When I left Israel, I lugged a big bag of paprika home to Washington, DC, where at my first opportunity, I made leczo, using hot dogs instead of eggs in the center. My next task as a food historian is to figure out if it is just a coincidence that leczo and shakshuka are so much alike. Certainly, both dishes taste better when sprinkled with paprika.
2 medium onions, chopped
2 tablespoons vegetable oil
2 large green peppers, chopped
1 tablespoon hot paprika or to taste
1 tablespoon sweet paprika
3 large ripe tomatoes, chopped, or 1 16-ounce can tomatoes with the juice
Salt and freshly ground pepper to taste
½ teaspoon caraway seeds (optional)
4 kosher hot dogs or 6 slices kosher salami, diced
2 large eggs (optional)
1. In a large frying pan sauté the onions in the vegetable oil until limp.

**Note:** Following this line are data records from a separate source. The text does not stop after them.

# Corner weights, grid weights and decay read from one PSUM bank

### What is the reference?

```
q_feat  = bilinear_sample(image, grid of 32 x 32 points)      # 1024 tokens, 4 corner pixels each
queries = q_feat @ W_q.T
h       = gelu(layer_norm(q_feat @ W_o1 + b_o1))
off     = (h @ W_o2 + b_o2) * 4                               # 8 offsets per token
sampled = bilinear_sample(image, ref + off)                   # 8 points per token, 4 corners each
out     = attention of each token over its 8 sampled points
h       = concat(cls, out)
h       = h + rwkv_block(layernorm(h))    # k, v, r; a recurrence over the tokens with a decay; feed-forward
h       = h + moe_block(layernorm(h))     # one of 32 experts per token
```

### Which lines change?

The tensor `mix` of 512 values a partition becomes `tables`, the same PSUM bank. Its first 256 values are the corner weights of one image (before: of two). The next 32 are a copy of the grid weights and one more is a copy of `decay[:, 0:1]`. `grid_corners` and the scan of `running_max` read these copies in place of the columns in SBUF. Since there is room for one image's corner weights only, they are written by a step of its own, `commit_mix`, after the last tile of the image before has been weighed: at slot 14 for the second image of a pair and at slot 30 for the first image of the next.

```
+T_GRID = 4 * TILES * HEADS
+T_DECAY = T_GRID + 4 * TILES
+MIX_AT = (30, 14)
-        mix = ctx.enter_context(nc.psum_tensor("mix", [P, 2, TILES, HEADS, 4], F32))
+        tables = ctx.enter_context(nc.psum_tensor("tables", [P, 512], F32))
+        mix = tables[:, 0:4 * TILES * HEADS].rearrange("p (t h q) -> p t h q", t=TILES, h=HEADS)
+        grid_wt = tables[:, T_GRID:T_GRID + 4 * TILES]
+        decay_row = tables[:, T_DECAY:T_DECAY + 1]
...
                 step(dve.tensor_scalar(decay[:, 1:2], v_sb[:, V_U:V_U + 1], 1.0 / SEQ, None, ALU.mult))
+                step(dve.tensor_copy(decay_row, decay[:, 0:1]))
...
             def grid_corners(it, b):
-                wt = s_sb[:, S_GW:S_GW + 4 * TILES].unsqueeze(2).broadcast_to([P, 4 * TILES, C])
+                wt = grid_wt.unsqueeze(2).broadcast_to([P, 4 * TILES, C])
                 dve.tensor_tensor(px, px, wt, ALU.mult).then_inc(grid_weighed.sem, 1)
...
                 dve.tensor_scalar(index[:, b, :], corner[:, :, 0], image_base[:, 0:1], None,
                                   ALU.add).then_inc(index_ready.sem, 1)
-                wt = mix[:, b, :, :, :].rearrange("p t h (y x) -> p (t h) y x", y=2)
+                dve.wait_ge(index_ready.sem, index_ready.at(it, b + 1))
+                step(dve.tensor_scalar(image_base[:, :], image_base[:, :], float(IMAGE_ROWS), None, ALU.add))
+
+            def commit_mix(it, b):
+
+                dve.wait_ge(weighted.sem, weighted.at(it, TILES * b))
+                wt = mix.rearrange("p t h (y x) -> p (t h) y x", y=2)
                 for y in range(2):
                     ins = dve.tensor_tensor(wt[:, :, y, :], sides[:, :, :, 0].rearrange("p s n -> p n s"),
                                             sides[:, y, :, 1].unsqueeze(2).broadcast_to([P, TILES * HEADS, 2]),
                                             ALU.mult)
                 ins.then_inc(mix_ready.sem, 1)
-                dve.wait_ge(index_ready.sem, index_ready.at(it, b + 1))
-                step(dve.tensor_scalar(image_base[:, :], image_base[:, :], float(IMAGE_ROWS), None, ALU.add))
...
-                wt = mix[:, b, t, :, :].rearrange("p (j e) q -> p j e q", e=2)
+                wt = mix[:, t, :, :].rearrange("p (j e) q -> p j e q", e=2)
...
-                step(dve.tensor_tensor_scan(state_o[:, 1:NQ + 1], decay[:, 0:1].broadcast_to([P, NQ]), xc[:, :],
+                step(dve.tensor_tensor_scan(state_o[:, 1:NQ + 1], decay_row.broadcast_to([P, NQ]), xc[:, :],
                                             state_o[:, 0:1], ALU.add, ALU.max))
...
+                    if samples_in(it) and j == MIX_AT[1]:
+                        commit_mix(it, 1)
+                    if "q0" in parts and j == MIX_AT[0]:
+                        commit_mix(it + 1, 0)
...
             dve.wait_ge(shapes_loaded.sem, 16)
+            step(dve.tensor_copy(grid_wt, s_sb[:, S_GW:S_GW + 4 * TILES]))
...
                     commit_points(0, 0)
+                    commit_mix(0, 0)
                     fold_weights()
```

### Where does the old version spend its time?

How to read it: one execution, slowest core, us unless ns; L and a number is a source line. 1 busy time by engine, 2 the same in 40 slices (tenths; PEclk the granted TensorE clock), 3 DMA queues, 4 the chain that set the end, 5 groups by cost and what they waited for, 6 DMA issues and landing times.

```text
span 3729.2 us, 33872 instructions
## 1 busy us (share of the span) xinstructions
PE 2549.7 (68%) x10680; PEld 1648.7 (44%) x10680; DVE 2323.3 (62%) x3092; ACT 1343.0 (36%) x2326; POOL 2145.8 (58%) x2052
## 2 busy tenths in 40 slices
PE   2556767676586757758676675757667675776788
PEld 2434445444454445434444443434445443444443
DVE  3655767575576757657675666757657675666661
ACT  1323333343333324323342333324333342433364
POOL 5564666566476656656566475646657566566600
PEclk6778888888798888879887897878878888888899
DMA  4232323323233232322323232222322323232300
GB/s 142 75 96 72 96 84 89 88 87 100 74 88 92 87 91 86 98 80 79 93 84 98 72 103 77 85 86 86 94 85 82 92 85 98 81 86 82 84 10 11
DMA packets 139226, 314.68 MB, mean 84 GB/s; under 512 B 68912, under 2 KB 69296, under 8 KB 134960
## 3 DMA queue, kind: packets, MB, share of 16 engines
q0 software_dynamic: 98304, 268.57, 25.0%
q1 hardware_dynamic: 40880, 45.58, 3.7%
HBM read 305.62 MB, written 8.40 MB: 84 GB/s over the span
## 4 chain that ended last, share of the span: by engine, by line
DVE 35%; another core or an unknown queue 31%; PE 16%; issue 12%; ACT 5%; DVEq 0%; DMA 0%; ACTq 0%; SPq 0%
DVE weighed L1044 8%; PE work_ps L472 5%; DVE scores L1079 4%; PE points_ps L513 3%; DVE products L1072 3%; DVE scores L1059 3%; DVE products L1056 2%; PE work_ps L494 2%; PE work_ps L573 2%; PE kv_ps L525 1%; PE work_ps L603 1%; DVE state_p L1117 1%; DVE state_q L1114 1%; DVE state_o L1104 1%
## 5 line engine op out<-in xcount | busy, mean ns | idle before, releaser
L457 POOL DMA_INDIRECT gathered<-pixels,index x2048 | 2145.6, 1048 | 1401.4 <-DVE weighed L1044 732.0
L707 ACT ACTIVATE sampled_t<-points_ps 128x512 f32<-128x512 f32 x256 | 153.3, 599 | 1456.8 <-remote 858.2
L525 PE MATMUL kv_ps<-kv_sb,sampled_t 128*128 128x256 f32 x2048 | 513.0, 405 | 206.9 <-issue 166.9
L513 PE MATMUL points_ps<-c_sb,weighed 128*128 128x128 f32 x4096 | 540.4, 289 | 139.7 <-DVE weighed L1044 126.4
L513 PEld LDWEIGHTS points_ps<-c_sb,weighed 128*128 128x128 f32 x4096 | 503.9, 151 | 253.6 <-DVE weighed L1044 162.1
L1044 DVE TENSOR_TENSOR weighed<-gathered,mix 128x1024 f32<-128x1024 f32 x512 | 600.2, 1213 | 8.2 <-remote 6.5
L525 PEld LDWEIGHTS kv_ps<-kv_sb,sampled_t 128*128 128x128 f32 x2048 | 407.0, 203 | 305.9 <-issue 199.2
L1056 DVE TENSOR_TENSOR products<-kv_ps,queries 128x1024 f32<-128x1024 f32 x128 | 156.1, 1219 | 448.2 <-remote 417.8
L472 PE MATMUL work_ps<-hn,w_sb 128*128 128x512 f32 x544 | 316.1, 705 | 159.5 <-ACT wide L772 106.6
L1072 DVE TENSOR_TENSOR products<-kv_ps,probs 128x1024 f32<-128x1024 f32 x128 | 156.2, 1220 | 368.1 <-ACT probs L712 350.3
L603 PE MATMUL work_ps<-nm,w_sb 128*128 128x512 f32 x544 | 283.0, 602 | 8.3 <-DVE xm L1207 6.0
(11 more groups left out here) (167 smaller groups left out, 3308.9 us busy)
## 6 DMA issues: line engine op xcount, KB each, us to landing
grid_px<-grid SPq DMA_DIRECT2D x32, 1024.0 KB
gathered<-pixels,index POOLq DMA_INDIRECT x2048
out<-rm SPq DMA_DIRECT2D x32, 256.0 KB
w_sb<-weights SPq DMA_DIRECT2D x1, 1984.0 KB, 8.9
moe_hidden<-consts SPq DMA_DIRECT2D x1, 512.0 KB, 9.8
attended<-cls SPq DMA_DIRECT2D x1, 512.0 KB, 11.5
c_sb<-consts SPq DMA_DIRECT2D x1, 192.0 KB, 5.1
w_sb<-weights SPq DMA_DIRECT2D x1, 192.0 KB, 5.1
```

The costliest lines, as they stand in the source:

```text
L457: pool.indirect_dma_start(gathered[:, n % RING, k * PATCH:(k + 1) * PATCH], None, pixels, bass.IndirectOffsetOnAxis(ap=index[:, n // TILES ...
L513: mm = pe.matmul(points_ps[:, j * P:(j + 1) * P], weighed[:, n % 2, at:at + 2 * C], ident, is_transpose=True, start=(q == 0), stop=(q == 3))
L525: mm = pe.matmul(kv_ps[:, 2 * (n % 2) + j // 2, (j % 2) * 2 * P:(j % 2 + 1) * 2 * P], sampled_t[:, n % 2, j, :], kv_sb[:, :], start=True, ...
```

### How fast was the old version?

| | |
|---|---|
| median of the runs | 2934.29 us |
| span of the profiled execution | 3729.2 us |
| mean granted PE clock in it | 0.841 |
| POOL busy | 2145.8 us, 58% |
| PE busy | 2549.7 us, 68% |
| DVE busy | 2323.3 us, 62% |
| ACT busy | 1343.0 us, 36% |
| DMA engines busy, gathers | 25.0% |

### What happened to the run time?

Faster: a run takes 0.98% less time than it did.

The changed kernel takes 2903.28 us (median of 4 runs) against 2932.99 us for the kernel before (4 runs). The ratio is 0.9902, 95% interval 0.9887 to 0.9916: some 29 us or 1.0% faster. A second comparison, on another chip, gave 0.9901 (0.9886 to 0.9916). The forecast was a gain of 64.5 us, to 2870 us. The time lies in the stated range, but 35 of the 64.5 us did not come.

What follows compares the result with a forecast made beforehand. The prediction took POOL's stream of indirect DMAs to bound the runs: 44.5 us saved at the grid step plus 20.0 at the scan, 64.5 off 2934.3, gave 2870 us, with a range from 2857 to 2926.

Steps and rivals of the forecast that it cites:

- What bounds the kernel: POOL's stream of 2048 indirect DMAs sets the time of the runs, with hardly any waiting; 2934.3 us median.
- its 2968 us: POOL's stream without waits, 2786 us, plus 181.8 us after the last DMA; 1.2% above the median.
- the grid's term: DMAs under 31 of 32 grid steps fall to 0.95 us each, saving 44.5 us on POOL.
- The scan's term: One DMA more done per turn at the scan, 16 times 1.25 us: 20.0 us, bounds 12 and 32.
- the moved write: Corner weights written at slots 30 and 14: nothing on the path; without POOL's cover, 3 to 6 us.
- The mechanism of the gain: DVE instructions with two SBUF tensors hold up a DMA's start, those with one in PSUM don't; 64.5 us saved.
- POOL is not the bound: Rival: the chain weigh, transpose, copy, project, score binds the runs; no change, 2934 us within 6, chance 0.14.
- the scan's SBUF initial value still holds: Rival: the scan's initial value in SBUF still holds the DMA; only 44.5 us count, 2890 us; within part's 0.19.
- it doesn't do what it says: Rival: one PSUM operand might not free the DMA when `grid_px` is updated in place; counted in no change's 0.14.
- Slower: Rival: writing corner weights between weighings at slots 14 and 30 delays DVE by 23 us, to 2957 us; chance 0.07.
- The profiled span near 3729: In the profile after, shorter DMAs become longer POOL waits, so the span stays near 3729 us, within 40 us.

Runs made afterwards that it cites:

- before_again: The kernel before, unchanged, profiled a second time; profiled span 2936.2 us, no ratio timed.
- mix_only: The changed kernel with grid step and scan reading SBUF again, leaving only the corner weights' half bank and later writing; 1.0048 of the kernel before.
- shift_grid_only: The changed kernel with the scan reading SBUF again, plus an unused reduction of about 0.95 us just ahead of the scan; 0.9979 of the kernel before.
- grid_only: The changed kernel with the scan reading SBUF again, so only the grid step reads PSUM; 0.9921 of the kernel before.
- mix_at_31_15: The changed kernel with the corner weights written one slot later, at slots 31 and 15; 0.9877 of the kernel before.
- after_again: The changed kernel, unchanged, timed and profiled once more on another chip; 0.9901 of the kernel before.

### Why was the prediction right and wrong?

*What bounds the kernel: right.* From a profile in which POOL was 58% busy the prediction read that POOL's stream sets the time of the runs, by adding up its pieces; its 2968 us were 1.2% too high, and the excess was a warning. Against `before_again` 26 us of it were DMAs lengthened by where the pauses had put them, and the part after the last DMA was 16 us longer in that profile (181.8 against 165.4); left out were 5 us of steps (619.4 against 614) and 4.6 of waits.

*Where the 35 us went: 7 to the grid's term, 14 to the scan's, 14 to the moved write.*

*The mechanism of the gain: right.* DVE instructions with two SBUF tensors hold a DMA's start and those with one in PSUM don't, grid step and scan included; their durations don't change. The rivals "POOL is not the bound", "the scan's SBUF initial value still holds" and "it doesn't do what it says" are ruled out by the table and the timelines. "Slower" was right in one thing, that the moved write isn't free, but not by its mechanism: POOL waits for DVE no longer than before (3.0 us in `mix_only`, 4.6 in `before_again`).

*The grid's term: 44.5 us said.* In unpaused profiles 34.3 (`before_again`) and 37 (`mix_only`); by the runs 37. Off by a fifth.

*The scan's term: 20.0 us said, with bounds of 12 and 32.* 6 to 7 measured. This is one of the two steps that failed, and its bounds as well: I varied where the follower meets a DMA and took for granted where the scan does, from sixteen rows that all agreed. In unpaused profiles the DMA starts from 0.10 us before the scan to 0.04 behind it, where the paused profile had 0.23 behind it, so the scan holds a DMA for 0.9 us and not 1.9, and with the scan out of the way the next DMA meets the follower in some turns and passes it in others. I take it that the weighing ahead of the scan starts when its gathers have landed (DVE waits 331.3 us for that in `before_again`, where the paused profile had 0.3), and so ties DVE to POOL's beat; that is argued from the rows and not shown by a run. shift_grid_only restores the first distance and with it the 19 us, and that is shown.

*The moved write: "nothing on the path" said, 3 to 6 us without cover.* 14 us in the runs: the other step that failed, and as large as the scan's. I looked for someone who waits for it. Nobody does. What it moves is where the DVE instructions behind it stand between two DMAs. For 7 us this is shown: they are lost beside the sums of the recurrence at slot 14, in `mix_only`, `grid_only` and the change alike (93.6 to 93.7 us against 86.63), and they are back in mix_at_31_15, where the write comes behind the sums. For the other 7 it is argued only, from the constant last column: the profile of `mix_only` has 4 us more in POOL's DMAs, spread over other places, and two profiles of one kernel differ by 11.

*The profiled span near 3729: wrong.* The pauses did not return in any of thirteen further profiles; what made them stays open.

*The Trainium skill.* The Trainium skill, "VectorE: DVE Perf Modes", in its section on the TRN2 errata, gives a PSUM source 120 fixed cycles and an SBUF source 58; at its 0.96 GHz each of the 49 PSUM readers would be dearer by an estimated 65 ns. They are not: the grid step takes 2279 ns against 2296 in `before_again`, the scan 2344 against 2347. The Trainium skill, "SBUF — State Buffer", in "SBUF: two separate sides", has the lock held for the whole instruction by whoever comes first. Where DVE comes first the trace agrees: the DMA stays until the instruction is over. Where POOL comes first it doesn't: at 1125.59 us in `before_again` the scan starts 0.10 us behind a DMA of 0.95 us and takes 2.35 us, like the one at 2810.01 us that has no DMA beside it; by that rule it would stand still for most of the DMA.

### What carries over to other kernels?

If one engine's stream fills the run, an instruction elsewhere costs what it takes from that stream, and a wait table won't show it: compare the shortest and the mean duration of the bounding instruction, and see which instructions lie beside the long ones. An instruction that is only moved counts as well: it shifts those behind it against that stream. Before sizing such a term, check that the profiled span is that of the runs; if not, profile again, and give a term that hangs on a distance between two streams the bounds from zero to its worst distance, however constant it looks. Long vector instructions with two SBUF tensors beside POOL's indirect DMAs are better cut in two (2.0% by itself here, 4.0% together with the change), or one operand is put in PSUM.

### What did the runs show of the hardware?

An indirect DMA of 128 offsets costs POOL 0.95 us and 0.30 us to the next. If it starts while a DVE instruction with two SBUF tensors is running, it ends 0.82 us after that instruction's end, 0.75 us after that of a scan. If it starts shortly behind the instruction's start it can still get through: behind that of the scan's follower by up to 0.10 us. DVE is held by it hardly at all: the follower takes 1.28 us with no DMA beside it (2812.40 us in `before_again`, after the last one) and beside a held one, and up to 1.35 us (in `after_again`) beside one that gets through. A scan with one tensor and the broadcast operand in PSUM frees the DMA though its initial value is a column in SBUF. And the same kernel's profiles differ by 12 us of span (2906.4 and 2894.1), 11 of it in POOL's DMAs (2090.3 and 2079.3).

2. Add the peppers and sauté, mixing well until softened and the onions are slightly golden.
3. Add the paprika and stir for a few minutes. Add the tomatoes and bring the mixture to a boil. Reduce the heat and simmer, covered, for about 10 minutes. Add the salt and pepper plus the caraway seeds.
4. In a saucepan boil the hot dogs in water to cover for 5 minutes. Cool under cold water, slice to ¼-inch rounds, and add to the vegetable mixture.
Return to a simmer and mix well, cooking for about 5 minutes more. You can do this ahead of time.
5. Beat the eggs well. Bring the leczo to a simmer and add the eggs, stirring constantly so that the eggs do not curdle.
Yield: 6 to 8 servings as an appetizer or a main course.